Borrow: amortization of management expenses-organization expenses is RMB 654.38+RMB 600,000.

Loan: Long-term prepaid expenses-start-up expenses 654.38+0.6 million yuan.

The setup of tax adjustment ledger for organization expenses is as follows:

Pre-tax deduction ledger for organizational expenses

Unit: 10,000 yuan

Account filling instructions:

1. year: amortization date refers to the year and month when production and operation started, and so on in subsequent years.

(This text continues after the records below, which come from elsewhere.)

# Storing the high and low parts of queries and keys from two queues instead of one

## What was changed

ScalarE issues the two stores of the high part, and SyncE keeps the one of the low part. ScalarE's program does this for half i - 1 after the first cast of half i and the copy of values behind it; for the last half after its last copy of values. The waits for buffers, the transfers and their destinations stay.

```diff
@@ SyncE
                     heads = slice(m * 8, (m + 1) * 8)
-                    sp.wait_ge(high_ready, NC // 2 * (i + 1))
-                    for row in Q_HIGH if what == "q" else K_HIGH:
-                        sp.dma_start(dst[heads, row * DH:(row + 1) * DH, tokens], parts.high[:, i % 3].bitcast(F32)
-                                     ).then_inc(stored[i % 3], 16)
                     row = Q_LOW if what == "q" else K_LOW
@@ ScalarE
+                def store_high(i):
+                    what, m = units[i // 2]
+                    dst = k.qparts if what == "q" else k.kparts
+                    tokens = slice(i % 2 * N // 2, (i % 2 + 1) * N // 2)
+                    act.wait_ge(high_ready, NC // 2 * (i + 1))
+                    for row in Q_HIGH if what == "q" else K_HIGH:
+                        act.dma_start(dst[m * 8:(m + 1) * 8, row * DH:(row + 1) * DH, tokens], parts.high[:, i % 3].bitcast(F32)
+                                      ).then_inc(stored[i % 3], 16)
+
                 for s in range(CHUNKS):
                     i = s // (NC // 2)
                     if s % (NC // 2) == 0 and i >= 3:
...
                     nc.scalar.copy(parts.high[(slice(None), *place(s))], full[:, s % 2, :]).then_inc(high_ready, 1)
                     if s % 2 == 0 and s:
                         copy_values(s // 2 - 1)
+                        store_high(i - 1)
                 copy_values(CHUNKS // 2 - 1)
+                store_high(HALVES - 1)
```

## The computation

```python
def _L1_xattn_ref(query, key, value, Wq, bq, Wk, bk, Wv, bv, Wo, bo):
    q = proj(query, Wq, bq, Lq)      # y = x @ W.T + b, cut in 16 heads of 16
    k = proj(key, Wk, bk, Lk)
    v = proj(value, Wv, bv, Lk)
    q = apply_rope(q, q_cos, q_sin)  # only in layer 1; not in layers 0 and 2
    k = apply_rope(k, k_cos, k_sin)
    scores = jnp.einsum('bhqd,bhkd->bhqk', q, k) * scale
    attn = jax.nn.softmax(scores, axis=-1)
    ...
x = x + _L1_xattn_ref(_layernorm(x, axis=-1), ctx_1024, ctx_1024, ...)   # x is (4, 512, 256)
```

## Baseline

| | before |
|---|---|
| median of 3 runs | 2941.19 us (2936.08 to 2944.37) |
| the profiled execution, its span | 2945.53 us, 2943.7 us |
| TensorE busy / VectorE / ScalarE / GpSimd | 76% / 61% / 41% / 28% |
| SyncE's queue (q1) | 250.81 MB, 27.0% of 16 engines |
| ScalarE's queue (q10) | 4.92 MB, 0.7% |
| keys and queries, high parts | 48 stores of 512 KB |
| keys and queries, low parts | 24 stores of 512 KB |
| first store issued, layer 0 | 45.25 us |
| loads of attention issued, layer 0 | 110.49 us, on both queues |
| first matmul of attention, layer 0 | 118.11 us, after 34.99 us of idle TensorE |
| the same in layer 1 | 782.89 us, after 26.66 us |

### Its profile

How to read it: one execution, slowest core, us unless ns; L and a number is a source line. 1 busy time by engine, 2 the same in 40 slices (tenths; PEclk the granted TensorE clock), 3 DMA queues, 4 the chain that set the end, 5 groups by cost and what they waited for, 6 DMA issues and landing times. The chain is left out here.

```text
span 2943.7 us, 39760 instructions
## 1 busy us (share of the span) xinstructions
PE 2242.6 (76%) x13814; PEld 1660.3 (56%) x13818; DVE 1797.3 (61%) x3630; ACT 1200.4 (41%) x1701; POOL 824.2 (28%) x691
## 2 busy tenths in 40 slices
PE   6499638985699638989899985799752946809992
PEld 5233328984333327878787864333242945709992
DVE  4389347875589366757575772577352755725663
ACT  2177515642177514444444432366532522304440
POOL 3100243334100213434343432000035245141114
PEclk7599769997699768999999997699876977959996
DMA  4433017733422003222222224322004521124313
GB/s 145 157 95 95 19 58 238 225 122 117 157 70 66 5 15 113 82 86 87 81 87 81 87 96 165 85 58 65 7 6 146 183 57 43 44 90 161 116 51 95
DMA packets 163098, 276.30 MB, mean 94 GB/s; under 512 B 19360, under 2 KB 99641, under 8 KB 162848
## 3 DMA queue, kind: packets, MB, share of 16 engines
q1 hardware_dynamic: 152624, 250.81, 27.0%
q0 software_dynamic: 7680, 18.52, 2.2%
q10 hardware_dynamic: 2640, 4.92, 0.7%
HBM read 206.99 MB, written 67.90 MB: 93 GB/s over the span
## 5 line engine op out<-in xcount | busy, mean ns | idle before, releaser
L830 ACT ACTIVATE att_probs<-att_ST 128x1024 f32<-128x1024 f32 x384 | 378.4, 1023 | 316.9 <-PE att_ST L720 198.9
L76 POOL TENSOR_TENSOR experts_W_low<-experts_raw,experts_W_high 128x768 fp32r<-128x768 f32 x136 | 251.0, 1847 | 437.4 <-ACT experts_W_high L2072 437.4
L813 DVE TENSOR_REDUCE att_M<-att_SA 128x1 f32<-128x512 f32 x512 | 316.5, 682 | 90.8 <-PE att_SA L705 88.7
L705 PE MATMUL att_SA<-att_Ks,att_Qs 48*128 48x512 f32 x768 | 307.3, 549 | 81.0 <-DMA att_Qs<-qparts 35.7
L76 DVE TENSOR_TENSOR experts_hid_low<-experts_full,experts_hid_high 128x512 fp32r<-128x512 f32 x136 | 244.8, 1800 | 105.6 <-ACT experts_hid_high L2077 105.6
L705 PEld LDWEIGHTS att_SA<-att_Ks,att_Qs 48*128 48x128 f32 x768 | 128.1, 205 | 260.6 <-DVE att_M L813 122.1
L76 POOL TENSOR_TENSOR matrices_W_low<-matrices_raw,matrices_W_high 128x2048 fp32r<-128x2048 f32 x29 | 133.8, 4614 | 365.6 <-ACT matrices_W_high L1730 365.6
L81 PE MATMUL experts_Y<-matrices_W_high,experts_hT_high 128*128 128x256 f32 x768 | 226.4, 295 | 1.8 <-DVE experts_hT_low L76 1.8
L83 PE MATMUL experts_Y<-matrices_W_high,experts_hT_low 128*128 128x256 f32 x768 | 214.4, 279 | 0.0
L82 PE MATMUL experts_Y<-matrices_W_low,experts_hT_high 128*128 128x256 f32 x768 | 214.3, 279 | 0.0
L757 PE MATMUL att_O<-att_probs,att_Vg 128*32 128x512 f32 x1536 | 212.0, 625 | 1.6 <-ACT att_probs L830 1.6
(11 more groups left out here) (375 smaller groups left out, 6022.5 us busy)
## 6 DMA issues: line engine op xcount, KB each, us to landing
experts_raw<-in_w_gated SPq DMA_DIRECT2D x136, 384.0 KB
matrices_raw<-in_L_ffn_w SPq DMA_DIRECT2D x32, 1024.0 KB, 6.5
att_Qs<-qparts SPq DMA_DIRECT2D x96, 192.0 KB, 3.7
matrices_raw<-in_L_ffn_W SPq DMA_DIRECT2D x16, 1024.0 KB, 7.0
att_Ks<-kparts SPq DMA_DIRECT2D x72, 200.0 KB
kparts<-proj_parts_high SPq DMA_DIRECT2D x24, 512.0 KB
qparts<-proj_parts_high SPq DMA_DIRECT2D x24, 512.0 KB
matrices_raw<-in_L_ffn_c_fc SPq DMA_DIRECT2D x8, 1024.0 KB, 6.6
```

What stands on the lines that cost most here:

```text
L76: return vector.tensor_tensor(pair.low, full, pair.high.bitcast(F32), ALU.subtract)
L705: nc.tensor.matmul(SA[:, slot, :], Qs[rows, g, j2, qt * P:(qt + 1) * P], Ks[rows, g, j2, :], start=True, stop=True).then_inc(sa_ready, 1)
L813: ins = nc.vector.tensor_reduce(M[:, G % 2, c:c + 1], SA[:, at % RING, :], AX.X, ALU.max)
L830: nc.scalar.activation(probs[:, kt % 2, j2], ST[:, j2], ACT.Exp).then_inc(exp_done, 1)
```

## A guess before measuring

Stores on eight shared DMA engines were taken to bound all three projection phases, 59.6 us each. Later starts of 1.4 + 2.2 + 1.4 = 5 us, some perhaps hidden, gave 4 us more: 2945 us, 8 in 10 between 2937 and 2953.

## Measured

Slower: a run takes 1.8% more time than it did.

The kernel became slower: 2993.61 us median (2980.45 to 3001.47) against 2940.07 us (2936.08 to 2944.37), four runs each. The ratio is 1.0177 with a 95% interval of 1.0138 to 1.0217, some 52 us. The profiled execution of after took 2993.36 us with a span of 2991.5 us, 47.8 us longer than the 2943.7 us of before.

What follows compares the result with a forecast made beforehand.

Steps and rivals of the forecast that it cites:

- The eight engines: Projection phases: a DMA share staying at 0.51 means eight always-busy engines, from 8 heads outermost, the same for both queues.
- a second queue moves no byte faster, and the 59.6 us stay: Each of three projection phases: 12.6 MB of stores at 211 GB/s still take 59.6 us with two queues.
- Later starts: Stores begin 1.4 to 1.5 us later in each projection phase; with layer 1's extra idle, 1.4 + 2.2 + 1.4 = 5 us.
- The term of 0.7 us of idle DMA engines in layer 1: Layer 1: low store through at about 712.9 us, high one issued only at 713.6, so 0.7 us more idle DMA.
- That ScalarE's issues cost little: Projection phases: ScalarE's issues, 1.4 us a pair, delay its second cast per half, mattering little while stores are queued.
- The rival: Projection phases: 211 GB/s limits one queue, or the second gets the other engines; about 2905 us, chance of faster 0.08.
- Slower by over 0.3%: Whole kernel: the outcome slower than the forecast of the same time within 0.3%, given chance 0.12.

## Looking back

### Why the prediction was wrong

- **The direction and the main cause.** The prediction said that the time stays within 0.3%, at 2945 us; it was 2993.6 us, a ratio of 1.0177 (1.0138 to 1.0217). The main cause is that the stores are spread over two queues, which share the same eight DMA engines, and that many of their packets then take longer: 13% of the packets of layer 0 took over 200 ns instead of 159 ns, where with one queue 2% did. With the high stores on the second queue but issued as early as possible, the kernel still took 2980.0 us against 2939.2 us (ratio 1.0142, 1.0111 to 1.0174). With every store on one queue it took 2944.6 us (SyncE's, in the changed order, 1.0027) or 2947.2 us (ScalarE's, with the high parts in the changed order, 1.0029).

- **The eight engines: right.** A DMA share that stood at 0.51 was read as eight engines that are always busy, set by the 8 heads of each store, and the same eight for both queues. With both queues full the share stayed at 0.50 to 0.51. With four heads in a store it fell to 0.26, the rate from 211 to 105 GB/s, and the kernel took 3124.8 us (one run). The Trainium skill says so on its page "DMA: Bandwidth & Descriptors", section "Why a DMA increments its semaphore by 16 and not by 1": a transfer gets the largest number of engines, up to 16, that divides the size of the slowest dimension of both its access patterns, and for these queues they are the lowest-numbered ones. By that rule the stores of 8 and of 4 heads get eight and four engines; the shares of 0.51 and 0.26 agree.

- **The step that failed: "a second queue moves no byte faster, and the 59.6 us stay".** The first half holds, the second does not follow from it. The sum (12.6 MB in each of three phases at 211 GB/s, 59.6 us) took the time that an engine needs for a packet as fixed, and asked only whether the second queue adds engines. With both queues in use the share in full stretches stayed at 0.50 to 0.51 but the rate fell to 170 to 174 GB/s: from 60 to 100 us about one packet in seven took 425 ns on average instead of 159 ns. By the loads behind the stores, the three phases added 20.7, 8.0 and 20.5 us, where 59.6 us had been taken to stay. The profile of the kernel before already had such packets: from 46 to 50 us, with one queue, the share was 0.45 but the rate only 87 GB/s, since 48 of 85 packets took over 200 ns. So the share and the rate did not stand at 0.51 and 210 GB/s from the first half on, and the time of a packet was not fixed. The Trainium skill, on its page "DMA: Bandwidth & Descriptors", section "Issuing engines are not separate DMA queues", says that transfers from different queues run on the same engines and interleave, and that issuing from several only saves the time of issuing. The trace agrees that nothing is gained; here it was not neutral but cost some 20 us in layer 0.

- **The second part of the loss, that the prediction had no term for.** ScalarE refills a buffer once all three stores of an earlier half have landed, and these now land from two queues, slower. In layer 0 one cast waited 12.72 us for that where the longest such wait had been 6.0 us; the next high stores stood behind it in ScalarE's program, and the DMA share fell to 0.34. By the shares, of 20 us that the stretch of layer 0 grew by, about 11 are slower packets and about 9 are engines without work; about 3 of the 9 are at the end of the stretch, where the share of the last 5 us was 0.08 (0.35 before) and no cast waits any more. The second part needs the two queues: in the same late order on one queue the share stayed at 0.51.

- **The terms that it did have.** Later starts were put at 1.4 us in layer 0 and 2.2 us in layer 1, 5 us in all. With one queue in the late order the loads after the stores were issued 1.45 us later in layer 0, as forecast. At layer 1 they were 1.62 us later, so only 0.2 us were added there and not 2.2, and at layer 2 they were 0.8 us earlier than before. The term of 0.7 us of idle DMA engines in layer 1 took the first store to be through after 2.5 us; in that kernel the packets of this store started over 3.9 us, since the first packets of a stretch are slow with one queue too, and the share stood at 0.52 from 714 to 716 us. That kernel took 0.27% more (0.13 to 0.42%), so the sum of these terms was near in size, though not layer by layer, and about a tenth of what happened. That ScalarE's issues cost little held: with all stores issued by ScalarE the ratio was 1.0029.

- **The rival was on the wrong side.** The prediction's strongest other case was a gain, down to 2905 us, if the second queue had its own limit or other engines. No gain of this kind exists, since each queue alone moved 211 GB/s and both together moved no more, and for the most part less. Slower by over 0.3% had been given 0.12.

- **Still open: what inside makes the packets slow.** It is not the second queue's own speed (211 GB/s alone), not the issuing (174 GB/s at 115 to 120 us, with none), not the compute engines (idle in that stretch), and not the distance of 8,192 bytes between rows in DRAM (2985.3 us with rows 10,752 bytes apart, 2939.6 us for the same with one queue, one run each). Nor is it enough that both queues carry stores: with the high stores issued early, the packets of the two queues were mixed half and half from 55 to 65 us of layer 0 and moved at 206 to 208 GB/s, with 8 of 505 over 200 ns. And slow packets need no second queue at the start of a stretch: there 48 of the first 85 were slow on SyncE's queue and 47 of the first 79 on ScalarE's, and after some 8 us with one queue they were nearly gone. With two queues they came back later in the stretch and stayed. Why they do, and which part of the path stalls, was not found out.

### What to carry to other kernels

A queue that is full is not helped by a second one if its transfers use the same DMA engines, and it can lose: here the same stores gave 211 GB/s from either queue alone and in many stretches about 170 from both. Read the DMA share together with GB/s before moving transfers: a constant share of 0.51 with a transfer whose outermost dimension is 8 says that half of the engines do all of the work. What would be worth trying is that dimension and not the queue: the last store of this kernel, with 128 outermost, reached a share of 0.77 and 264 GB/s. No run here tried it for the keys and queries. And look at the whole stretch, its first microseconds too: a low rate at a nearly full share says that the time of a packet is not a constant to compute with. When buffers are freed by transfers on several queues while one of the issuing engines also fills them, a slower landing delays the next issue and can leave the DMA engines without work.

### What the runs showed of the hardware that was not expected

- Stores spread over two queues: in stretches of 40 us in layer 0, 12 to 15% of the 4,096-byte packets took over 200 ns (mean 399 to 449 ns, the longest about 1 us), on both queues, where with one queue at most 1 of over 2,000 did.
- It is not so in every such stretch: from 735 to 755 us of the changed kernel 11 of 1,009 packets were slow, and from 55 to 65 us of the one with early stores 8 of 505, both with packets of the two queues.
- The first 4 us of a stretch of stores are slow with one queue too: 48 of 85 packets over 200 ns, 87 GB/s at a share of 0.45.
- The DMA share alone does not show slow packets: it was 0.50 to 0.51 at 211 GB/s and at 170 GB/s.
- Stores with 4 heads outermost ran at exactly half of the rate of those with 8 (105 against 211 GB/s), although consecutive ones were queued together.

2. Accounting amortization amount: refers to the total amount of organization expenses amortized in accounting.

3. Pre-tax deduction: refers to the amount allowed to be deducted before tax in this year according to the provisions of the tax law.

4. Tax adjustment: tax adjustment = accounting amortization-pre-tax deduction. The result is that positive numbers are increased income and negative numbers are decreased income.

5. Non-deducted amount: refers to the amount allowed to be deducted before tax in future years. The amount not deducted in the first year is filled in according to the tax adjustment of this year, and the amount not deducted in subsequent years = the amount not deducted in the previous period-the pre-tax deduction of this year.

Second, when the expenses occur, they can be directly included in the management expenses.

Borrow: management fee-organization fee

Loan: bank deposit/cash

It should be noted that during the preparation (start-up) period, the borrowing costs that need to be included in the value of fixed assets and the material costs that need to be included in the construction in progress cannot be accrued.